Cor Mic Mac | 0.22788 | 0.334553 |

Zoo | 0.184582 | 0.404582 |

Pis | 0.31265 | 0.364651 |

Omn | 0.167086 | 0.184111 |

Alg | 0.167592 | 0.544756 |

In table 3 (a), we find that corallivores, microinvertivores and macroinvertivores group together while the other guilds have their own estimates.

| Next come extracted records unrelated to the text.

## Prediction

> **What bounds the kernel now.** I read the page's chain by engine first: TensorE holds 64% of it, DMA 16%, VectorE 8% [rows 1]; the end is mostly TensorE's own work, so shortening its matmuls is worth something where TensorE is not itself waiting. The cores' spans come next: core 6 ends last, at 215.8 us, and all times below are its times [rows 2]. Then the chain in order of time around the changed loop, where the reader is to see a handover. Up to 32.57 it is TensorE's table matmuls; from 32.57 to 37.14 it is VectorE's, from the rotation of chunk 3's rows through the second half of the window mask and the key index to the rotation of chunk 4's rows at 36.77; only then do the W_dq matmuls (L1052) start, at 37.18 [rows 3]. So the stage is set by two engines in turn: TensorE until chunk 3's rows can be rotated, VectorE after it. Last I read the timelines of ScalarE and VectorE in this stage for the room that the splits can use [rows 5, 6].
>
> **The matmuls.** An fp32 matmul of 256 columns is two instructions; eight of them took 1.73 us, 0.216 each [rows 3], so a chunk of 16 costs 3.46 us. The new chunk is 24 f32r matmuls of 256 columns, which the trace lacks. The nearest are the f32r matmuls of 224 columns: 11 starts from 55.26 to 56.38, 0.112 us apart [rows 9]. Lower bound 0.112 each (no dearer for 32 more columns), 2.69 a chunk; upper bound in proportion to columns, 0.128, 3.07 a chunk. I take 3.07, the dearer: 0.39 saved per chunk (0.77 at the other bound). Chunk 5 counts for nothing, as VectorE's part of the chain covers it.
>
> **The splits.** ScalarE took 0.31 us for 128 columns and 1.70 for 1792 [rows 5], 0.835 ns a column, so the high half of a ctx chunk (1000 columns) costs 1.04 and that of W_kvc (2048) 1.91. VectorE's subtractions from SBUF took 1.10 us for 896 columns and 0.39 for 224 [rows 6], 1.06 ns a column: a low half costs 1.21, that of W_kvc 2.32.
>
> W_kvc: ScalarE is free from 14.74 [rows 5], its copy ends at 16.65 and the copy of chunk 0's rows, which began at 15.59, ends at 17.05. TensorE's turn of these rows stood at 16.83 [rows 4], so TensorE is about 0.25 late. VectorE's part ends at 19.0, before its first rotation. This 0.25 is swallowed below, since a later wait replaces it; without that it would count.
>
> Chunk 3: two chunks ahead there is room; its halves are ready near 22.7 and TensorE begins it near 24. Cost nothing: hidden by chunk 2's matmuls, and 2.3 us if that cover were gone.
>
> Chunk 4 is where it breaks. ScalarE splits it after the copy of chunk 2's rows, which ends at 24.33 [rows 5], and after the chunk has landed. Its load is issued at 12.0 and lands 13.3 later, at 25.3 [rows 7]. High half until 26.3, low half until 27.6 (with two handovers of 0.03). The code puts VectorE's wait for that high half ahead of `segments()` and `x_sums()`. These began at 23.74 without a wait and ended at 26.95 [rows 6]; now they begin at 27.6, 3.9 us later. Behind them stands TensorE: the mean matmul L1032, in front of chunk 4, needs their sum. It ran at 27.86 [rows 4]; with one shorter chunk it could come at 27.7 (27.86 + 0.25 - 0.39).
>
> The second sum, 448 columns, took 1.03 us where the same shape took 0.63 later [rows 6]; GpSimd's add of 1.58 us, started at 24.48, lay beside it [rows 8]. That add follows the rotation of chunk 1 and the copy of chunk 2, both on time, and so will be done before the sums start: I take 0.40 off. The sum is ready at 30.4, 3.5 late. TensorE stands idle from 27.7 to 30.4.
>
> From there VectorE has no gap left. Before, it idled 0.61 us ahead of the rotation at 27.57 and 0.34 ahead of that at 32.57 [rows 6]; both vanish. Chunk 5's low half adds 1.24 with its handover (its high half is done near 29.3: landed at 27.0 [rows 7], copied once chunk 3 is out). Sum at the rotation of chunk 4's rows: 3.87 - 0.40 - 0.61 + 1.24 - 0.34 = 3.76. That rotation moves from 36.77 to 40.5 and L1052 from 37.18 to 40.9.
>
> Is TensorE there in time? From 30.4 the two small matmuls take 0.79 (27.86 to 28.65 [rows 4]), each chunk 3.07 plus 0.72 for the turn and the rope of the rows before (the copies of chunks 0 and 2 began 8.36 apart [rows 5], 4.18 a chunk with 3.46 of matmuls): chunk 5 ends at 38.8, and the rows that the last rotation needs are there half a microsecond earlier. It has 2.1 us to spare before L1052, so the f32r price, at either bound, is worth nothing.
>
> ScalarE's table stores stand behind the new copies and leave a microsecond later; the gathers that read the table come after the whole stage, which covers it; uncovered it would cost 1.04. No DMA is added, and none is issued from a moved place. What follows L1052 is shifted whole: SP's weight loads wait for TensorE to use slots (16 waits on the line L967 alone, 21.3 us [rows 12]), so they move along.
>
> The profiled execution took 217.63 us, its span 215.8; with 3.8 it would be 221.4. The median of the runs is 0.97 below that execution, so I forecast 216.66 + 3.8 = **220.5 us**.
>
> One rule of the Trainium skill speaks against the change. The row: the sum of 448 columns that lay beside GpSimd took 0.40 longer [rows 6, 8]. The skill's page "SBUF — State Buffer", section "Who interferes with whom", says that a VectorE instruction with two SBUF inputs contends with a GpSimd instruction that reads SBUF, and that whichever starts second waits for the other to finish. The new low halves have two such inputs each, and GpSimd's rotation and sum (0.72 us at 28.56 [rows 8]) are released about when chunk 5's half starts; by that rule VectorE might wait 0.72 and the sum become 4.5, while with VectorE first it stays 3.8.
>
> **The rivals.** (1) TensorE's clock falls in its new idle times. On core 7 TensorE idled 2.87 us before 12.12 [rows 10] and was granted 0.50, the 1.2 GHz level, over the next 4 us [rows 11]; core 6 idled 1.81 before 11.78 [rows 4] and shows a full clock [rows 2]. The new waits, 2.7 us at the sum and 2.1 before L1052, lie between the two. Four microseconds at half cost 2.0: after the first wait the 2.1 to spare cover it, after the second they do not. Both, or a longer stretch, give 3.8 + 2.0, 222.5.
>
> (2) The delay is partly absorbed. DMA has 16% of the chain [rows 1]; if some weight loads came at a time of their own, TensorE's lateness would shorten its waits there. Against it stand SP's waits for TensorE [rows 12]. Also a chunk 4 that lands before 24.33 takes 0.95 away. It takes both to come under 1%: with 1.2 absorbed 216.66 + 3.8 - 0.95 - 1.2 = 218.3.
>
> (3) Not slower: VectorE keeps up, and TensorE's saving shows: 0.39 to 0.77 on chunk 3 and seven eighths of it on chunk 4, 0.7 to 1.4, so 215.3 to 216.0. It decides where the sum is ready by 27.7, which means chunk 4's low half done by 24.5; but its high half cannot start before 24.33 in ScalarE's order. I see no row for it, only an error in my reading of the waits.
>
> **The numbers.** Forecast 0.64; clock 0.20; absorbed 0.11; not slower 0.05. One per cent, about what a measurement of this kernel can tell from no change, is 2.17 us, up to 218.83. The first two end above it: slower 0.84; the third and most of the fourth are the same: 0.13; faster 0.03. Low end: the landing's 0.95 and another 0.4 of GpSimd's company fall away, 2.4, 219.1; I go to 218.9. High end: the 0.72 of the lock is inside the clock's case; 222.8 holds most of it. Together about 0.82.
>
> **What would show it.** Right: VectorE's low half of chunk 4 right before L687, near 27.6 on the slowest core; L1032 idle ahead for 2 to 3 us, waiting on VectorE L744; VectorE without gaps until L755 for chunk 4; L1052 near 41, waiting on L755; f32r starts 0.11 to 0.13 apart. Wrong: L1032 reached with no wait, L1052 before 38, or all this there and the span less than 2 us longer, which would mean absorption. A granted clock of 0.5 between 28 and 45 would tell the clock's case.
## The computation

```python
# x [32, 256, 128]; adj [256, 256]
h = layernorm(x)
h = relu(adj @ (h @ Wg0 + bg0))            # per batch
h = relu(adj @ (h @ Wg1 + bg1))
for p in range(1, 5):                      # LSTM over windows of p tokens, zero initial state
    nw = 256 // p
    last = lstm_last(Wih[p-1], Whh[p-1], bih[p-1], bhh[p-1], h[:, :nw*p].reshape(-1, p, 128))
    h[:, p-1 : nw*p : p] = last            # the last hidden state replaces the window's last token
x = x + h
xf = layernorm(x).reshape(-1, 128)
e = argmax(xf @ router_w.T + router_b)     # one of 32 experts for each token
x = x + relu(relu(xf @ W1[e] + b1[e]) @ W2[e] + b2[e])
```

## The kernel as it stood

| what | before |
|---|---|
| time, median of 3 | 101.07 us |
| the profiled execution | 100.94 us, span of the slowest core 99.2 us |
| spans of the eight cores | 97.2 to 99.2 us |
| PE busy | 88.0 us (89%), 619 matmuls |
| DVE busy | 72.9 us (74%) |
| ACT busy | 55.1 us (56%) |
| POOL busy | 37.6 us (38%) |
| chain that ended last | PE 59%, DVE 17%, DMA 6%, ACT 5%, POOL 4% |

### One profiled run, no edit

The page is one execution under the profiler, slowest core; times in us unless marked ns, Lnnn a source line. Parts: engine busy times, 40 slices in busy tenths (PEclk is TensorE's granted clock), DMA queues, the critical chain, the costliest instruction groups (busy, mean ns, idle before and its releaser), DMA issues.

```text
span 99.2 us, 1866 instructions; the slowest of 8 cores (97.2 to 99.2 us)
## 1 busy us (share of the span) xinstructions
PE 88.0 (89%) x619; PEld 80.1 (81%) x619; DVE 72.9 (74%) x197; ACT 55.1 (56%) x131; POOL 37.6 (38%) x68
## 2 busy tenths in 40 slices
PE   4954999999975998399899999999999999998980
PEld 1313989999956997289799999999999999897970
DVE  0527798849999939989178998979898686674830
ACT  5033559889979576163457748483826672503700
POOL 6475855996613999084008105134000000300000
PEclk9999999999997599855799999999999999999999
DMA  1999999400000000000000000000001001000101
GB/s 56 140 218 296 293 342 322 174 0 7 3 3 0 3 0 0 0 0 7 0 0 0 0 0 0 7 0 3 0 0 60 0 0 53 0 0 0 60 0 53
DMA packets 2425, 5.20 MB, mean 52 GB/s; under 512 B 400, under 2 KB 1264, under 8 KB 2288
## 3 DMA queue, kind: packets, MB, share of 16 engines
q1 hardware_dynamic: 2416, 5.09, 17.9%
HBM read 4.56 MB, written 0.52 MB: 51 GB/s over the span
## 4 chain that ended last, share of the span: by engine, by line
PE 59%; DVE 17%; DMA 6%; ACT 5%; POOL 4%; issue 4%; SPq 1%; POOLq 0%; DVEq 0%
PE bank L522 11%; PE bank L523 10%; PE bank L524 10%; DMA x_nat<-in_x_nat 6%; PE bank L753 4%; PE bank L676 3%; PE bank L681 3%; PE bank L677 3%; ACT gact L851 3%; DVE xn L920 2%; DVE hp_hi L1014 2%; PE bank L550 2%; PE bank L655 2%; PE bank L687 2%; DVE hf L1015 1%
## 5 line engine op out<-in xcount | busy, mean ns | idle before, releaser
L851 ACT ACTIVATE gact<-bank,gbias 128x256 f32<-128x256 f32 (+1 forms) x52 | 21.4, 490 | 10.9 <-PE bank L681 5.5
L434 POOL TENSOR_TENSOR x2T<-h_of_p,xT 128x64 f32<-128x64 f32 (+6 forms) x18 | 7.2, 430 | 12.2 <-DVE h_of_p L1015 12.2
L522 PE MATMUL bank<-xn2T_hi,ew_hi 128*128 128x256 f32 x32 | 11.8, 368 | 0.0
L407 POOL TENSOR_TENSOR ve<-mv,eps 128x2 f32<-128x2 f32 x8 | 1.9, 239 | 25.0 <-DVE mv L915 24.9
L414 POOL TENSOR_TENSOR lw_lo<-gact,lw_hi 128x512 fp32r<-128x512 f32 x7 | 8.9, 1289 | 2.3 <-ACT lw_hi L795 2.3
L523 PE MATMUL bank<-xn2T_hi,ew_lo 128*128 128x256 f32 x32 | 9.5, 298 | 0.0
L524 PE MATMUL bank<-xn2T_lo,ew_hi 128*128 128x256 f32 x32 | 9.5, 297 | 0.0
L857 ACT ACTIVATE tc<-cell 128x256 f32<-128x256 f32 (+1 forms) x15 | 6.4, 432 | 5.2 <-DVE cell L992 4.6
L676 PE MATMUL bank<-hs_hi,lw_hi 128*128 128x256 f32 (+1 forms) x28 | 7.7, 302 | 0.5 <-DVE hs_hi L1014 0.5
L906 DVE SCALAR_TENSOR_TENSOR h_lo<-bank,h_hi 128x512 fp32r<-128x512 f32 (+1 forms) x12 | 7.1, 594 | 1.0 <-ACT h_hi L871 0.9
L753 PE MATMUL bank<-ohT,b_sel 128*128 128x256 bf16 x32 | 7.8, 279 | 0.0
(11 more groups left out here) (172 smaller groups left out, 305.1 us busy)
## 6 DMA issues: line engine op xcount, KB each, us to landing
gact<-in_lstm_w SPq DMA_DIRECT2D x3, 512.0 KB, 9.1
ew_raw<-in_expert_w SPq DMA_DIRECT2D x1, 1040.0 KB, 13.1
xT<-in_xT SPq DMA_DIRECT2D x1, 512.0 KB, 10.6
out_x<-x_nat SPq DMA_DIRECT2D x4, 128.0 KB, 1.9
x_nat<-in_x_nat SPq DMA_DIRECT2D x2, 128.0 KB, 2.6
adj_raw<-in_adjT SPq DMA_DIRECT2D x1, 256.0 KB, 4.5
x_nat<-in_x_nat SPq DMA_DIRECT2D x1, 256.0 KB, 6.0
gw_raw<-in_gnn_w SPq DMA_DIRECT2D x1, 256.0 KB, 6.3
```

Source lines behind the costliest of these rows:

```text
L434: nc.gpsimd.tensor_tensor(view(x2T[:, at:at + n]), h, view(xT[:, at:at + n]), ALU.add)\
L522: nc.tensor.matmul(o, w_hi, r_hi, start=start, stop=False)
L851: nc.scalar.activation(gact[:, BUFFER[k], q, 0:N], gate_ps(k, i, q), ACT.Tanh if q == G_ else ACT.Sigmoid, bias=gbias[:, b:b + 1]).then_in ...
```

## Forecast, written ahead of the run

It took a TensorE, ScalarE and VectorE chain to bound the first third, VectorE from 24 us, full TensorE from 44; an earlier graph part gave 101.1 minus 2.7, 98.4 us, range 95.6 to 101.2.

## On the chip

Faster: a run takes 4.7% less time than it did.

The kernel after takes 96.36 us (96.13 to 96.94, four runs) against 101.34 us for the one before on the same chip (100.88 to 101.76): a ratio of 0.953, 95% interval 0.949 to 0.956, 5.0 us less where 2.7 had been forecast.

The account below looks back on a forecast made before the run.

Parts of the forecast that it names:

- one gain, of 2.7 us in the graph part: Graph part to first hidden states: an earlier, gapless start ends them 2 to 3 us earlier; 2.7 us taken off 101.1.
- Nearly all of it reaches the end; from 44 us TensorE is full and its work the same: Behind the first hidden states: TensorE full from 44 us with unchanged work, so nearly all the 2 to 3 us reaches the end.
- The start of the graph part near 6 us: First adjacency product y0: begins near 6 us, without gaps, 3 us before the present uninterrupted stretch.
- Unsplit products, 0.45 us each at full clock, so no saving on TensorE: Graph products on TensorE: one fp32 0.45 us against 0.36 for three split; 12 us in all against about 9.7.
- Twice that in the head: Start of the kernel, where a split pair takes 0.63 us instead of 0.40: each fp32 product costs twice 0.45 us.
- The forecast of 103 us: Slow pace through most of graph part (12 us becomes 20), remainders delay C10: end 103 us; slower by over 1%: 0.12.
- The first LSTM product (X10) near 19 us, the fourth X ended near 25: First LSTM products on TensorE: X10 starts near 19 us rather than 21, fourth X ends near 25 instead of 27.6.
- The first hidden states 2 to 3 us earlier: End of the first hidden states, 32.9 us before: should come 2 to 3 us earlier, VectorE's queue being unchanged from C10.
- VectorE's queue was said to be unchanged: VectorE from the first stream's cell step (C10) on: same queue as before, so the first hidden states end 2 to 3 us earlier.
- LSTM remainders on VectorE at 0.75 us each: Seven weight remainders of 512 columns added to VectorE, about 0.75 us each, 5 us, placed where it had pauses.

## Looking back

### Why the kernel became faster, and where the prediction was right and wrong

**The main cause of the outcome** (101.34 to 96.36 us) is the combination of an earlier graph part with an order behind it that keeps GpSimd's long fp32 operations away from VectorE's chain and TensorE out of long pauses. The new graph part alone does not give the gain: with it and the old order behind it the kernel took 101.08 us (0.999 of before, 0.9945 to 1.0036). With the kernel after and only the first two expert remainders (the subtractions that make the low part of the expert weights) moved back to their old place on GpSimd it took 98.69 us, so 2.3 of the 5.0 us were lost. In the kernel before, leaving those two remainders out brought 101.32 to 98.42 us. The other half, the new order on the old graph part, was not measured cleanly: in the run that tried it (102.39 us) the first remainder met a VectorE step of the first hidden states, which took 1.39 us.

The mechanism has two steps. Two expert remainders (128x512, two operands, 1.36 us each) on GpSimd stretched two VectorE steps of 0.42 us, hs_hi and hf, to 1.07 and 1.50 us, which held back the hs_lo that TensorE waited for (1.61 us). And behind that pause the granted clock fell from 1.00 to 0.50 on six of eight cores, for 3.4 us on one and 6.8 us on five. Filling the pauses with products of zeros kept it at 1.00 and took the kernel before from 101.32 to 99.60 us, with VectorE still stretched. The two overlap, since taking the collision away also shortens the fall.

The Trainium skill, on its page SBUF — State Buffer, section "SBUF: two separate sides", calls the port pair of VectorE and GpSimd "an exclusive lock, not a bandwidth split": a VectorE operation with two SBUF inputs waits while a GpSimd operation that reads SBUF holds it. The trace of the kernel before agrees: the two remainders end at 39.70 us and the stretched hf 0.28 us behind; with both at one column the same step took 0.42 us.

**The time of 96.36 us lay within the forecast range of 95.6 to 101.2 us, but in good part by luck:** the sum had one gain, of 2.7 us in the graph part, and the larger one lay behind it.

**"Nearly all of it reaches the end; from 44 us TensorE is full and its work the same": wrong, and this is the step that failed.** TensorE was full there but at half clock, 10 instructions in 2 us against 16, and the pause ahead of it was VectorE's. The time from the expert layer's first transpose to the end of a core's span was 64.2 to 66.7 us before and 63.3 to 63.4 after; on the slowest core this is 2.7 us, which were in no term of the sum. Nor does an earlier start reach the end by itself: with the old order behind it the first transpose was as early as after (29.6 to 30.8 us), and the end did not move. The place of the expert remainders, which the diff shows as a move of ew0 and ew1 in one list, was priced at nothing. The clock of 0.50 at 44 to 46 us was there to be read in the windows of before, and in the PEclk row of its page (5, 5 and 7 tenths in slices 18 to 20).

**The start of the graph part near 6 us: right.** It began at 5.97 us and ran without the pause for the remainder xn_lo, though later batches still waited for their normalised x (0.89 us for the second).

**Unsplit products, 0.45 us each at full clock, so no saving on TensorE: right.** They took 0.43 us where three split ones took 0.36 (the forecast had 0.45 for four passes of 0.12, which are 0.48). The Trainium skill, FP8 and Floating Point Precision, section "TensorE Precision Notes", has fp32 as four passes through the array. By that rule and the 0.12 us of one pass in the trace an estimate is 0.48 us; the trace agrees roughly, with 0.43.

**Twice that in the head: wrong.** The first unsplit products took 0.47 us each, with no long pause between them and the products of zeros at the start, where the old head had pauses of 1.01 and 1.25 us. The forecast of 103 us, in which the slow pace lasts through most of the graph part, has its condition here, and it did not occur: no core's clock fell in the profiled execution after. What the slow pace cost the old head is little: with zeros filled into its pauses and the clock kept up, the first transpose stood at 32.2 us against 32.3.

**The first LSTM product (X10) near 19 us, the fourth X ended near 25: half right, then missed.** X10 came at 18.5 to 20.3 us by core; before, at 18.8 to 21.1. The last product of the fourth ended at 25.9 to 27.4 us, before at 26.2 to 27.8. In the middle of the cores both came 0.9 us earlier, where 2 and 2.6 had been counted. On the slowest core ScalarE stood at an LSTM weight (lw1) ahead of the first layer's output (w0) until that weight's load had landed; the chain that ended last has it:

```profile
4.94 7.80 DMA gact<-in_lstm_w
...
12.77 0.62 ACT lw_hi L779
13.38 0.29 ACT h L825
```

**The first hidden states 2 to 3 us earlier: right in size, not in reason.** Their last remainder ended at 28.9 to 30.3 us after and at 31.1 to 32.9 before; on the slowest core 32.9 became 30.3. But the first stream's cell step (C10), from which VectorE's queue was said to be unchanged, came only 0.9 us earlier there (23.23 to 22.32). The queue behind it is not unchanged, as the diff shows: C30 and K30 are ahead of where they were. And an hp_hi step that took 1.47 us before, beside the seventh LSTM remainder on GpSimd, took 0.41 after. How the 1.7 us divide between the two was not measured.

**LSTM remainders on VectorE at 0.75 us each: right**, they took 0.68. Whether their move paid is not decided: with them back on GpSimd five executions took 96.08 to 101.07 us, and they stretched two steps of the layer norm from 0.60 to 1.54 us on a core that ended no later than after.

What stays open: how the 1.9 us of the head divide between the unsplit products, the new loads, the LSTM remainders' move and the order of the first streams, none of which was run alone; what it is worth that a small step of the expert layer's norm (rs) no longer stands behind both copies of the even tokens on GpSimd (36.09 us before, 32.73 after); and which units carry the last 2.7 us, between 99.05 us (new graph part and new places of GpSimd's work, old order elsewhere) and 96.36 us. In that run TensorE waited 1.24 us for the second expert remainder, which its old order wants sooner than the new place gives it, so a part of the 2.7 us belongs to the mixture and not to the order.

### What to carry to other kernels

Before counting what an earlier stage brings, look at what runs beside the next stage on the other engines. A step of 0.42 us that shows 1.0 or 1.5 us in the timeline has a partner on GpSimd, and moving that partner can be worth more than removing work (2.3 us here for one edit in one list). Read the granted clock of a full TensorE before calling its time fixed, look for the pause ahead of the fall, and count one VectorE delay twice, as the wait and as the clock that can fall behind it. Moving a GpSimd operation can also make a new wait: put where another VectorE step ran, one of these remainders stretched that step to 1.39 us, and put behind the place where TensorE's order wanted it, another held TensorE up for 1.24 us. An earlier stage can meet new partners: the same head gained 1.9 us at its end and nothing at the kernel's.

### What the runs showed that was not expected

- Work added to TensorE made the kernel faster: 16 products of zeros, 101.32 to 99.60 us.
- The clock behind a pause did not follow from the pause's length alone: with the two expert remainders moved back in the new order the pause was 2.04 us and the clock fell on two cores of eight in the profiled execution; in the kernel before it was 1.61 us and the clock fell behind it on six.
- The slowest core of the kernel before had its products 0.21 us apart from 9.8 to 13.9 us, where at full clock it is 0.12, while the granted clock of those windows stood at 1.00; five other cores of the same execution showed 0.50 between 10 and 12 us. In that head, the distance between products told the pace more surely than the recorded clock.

Model | NLL | AIC | AIC corrected | AIC difference | AIC weights |
---|---|---|---|---|---|

2-parameter model | 6395.98 | 12800 | 12800 | 127.573 | 1.80675e-28 |

4-parameter model | 6348.51 | 12713 | 12713 | 40.641 | 1.36121e-09 |

6-parameter model | 6345.48 | 12715 | 12715 | 42.6136 | 5.07662e-10 |

8-parameter model | 6324.1 | 12680.2 | 12680.3 | 7.87612 | 0.0177308 |

10-parameter model | 6316.15 | 12672.3 | 12672.4 | 0 | 0.909928 |

12-parameter model | 6314.83 | 12677.7 | 12677.8 | 5.39963 | 0.0611635 |

14-parameter model | 6312.5 | 12681 | 12681.2 | 8.79881 | 0.0111781 |

Table 4 (b) shows the Negative Log-Likelihood, Akaike Information Criterion and associated measures for the models considered in the UPGMA-based model selection procedure.